9月15日、米国がファーウェイへの半導体輸出規制を発動したことによって、世界の半導体メーカーが一斉に同社への出荷を止めた。端的に、トランプ政権は、ファーウェイの事業継続の命脈を絶とうとしている。ファーウェイの成長は鈍化せざるを得ない。

中国の半導体需要を取り込んできたサムスン電子などの韓国半導体産業にとって、米国の制裁発動の影響は甚大だ。サムスン電子はメモリ半導体生産に加え半導体の受託製造事業を強化した。それによって同社は“中国製造2025”を推進し、高性能のICチップを必要とする中国市場でのシェア拡大を目指した。そのために、同社は5ナノメートルの微細化技術を確立した。
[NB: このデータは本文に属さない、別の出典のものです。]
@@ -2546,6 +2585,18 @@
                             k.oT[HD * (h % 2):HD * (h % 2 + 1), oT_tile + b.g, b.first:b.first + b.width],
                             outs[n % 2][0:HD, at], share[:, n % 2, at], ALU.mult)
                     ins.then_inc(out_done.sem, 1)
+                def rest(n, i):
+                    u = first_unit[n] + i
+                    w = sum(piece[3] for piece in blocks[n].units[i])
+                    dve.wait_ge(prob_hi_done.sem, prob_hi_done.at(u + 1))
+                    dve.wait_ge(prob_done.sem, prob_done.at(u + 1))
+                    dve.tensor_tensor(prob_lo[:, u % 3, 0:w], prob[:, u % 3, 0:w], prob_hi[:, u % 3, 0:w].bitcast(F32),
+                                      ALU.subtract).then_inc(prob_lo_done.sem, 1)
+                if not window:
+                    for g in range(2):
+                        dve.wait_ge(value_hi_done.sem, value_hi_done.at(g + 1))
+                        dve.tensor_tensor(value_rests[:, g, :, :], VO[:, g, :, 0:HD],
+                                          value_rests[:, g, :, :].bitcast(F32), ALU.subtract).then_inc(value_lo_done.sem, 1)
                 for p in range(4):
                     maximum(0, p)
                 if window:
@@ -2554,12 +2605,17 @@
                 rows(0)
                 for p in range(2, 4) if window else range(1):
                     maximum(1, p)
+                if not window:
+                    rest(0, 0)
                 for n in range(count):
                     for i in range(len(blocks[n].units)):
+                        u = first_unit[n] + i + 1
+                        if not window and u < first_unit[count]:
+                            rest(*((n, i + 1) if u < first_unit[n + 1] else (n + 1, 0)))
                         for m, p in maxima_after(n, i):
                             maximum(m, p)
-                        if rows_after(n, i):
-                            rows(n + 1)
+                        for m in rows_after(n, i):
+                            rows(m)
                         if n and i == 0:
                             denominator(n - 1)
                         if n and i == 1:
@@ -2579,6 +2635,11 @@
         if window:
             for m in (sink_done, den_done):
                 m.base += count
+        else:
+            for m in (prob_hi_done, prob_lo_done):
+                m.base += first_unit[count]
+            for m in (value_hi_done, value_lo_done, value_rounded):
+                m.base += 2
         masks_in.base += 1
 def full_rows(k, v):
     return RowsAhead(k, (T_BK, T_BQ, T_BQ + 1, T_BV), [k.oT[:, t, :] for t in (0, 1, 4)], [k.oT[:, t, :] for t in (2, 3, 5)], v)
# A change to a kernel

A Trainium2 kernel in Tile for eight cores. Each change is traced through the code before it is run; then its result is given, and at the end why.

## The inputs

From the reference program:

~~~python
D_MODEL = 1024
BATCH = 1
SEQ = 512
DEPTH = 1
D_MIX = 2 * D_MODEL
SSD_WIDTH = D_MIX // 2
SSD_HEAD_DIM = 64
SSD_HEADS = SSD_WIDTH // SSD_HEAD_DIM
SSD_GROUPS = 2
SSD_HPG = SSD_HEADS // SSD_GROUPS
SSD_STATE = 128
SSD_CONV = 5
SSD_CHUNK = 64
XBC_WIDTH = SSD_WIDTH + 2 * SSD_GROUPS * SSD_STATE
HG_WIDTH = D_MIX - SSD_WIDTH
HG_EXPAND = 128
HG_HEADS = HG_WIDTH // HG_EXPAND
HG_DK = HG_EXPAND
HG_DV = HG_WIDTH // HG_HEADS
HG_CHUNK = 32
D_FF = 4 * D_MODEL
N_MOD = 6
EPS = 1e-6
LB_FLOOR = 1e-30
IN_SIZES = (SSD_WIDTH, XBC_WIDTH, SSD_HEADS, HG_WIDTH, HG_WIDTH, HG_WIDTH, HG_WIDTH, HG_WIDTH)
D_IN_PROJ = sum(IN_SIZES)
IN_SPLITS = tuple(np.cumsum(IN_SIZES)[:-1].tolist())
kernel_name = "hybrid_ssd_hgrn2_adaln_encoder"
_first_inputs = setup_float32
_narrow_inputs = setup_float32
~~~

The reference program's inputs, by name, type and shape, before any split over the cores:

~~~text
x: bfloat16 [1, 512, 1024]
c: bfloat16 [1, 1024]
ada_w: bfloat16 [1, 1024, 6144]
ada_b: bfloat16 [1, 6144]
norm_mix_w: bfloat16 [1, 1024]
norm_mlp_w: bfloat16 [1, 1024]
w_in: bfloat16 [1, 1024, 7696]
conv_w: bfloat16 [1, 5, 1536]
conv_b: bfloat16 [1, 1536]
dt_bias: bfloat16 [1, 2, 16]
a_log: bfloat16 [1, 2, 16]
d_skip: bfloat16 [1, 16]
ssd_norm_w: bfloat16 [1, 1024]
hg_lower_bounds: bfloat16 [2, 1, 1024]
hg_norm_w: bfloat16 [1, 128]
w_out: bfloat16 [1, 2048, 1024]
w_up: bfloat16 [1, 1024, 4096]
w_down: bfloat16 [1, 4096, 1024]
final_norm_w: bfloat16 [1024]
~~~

しかし、米国の制裁によってファーウェイへの出荷ができなくなれば、そうした設備投資を有効に生かすことは難しくなる。韓国のサムスン電子やSKハイニックスがファーウェイへの輸出を許可するよう米商務省に申請したのは危機感の表れだ。わが国ではソニーが申請を検討中だ。

台湾半導体大手TMSCの存在感は格段に高まる

中国を重視したサムスン電子の事業戦略は、台湾のTSMCと対照的だ。世界最大の半導体受託製造業であるTSMCの地域別売上高は、各国・地域の半導体需要の代理変数と考えてよい。内訳をみると、6割が米国、2割が中国、残りがその他だ。中国のかなりの部分がファーウェイによって占められ、近年は中国の割合が上昇した。

TSMCは、9月15日まではファーウェイの半導体需要を徹底的に取り込み、その後は米国の需要獲得を強化する戦略を進めた。その証拠に、米国の制裁強化に対応してTSMCはアリゾナ州での工場建設計画を発表した。

TSMCは最新鋭ステルス戦闘機F35などに搭載される軍用半導体の生産を手掛け、米国にとって手放せない企業だ。それだけに、TSMCは米国の知的財産や技術を有効に活用し、微細化技術に変わる新しい半導体技術の確立なども目指しているだろう。

その状況下、中国の需要を失ったサムスン電子やSKハイニックスが米国の需要獲得を目指すことは難しい。今後、半導体分野でのTSMCの存在感は格段に増すと考える経済の専門家は多い。